Он уже брал оплачиваемый отпуск. Все, кто работает в финансовом секторе, берут вынужденный отпуск при смене работы. Наверное, их отправляют в этот обязательный отпуск для того, чтобы помешать торговле инсайдерской информацией, по факту же они получают два оплачиваемых месяца свободы. Отличный план. Везет же Марку! Я тоже почти наверняка смогу взять несколько недель отпуска. Мы устроим себе чудесный медовый месяц. Я работаю над своим первым полнометражным документальным фильмом. Первую часть съемок закончу до свадьбы, а потом сделаю перерыв в три-четыре недели и возьмусь за вторую часть. Эти три или четыре недели придутся как никогда кстати.
В груди растекается тепло. Здорово. Так будет лучше для обоих.
– Куда поедем? – спрашивает он.
– В свадебное путешествие?
Мы заговорили на эту тему впервые. До свадьбы осталось всего два месяца. Мы обсудили все до мелочей, а поездку оставили на потом. Как неоткрытый подарок. А сейчас, кажется, пришло время обсудить медовый месяц. Я в восторге от перспективы заполучить Марка на несколько недель, он будет только моим.
– Давай устроим что-то безумное. Может быть, у нас в последний раз есть на это время или деньги, – выпаливаю я на одном дыхании.
– Да! – энергично соглашается он.
– Две недели… нет, три? – предлагаю я и, наморщив лоб, продумываю график предстоящих съемок и интервью. Три недели вполне смогу выкроить.
– Вот это дело. Карибы? Мальдивы? Бора-Бора? – спрашивает он.
– Бора-Бора… Фантастика! Я понятия не имею, где это, но как звучит! Все, к черту! Первым классом? Можем мы себе позволить первый класс?
– Мы все можем, – улыбается он. – Я забронирую билеты.
– Отлично!
Никогда в жизни не летала первым классом.
А потом произношу слова, о которых буду отчаянно жалеть всю жизнь:
– Я хочу поплавать там с аквалангом. Попробую нырнуть вместе с тобой.
Я горю желанием показать Марку, насколько сильно его люблю. Будто кошка с дохлой мышью в зубах. Нравится ему или нет, я роняю эту мышь к его ногам.
– Серьезно? – Он встревоженно ищет мой взгляд, щурясь от солнца; ветер треплет его темные волосы. Такого он не ожидал.
Марк – опытный дайвер. Он уговаривал меня понырять во время каждой поездки, а я всегда боялась. Однажды, еще до нашего знакомства, у меня было неудачное погружение. Я жутко испугалась. Все обошлось, но теперь у меня начинается паника от одной мысли о подводных прогулках. Мне не нравится ощущать себя в ловушке. Мысль о давлении и медленных подъемах наводит ужас. Однако ради него я хочу это сделать. Новая жизнь, новые испытания.
– Да, я решила, – улыбаюсь в ответ.
Я смогу. Что в этом сложного? Даже дети ныряют.
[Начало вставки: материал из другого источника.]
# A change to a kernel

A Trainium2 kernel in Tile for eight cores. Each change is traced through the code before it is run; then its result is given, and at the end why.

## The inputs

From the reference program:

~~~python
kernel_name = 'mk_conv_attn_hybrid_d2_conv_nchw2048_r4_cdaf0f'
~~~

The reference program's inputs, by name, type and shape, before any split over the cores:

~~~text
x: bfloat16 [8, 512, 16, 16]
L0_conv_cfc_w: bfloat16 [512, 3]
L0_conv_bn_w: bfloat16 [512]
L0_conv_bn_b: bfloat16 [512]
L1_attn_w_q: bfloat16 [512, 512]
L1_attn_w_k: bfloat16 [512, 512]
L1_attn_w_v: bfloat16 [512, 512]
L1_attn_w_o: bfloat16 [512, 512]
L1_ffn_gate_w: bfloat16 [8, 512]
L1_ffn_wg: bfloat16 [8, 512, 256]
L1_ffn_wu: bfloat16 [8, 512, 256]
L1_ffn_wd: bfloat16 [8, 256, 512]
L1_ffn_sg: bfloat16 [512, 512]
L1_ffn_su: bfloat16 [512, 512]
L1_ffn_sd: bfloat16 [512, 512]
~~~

Все будет в порядке.
Он смотрит на меня.
– Я тебя чертовски люблю, Эрин Лок.
– И я тебя, Марк Робертс.
Он наклоняется ко мне, целует в губы и спрашивает, глядя в глаза:
– Ты настоящая?
Мы уже играли в эту психологическую игру.
На самом деле он спрашивает: «То, что с нами происходит, настоящее?» Все настолько прекрасно, что обязательно должен быть какой-то подвох, ловушка. Наверное, я лгу. Или нет?
Выжидаю секунду и расслабляю мышцы лица. Он смотрит на меня изучающим взглядом. Мои зрачки сужаются, как коллапсирующая Вселенная, и я спокойно отвечаю:
– Нет.
Нет, я не настоящая. Мне становится страшно. Я делала так всего несколько раз. Отделялась от собственного лица. Заставляла себя исчезнуть. Будто возвращаешь телефон к заводским настройкам.
– Нет, я не настоящая, – с безразличным и честным лицом произношу я.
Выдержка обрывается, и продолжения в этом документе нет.